Perhaps once Eurocentrists and Anglocentrists have exhausted all other alternatives they might find common ground in common sense.



Monday, September 23, 2019

The Art of the Bluff: Iran loses its hand badly


Bluffing can be a good thing: Iran's overshot fires back, Trump's punt gives US the upper hand 


Moving in a new twist in the bargaining process with Iran, Trump refused for the second time the Iranian bait and gambit by not taking immediate military action.

He also distanced from the Iranian "hawks" by firing John Bolton and distancing from PM Netanyahu. 

In doing so, Trump is trying to find his own path between EU's and Obama's capitulation to Iranian nuclear blackmail and his own hard-right, "neocons" hawks. 

The tactic seems to be working in giving Trump more bargaining power with both sides while keeping his base for the upcoming elections.

Meanwhile, back in Iran the continued sanctions seem to be working by exacerbating internal pressure from the powerful Bazaar on the Iranian dictatorship


while keeping pressure on moderates to come to the bargaining table with concrete and verifiable commitments. By not taking the military option after the drone attacks on Saudi Arabia, Trump has left the Iranians the impopular decision of doubling down with the attacks, which would force the EU to support joint and protective military measures on its own budget.

Trump -who makes no illusions about being popular amongst EU's embattled liberal leaders- is trying to achieve through pressure what Bush 41 achieved by his long-time connections. 


Once again, anti-Trumpism looks disoriented with POTUS 45's moves.
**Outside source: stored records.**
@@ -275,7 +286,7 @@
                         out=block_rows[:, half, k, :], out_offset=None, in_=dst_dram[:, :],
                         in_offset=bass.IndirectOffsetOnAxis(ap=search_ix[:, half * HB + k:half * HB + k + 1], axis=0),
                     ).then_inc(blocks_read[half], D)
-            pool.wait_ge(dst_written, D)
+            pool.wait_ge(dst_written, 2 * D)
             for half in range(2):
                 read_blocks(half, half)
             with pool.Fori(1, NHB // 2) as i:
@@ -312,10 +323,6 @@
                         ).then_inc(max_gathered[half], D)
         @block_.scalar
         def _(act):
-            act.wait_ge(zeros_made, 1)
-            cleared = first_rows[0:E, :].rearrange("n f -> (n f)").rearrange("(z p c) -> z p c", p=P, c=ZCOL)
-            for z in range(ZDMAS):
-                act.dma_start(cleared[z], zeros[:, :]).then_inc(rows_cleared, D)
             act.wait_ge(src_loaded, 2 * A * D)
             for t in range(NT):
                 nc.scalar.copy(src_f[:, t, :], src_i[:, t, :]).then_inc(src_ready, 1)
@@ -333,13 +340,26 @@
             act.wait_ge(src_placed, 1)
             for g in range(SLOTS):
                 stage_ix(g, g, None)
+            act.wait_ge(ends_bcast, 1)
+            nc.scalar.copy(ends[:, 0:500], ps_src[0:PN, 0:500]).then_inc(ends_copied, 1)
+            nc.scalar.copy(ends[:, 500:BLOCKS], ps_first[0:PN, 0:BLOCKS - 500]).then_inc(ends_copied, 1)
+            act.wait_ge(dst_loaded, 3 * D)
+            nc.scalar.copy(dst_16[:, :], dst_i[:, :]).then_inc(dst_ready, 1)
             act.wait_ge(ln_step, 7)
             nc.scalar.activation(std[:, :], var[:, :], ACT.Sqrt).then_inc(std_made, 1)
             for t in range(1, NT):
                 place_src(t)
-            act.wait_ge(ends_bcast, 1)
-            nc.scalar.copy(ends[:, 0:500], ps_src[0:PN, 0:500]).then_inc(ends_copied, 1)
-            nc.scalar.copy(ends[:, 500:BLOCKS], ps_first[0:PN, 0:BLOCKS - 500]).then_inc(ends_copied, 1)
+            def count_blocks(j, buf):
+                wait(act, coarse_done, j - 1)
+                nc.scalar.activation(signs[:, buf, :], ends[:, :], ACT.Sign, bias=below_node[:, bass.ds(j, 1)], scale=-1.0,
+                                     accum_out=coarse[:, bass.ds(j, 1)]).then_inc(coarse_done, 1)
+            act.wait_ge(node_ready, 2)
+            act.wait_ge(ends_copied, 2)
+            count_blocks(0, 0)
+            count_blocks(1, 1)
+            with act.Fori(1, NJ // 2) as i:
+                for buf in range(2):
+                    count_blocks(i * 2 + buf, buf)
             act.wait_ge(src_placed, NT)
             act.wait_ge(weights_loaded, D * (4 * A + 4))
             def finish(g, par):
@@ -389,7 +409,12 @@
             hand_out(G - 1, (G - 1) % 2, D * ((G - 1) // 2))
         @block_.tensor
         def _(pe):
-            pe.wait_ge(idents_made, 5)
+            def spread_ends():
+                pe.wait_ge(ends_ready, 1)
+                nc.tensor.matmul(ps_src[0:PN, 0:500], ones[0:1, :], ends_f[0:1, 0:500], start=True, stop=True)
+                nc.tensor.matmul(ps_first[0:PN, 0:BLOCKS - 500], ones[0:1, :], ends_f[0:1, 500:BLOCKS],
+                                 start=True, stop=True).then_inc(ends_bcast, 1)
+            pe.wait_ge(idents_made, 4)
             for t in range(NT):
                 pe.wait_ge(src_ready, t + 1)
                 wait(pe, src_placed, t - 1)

They cannot certainly claim that the president is war-mongering like they did with Bush 43 nor criticize him for not attacking Iran -this would force them to align with Israel, something neither EU nor US liberals can do without paying a heavy price with their new electoral base, increasingly formed by anti-Israel, Middle East immigrants.

Trump had his own initiative through his son-in-law Jared stalled a year ago. Although it failed, the plan reflects a more pragmatic approach than the Israeli far right has been proposing.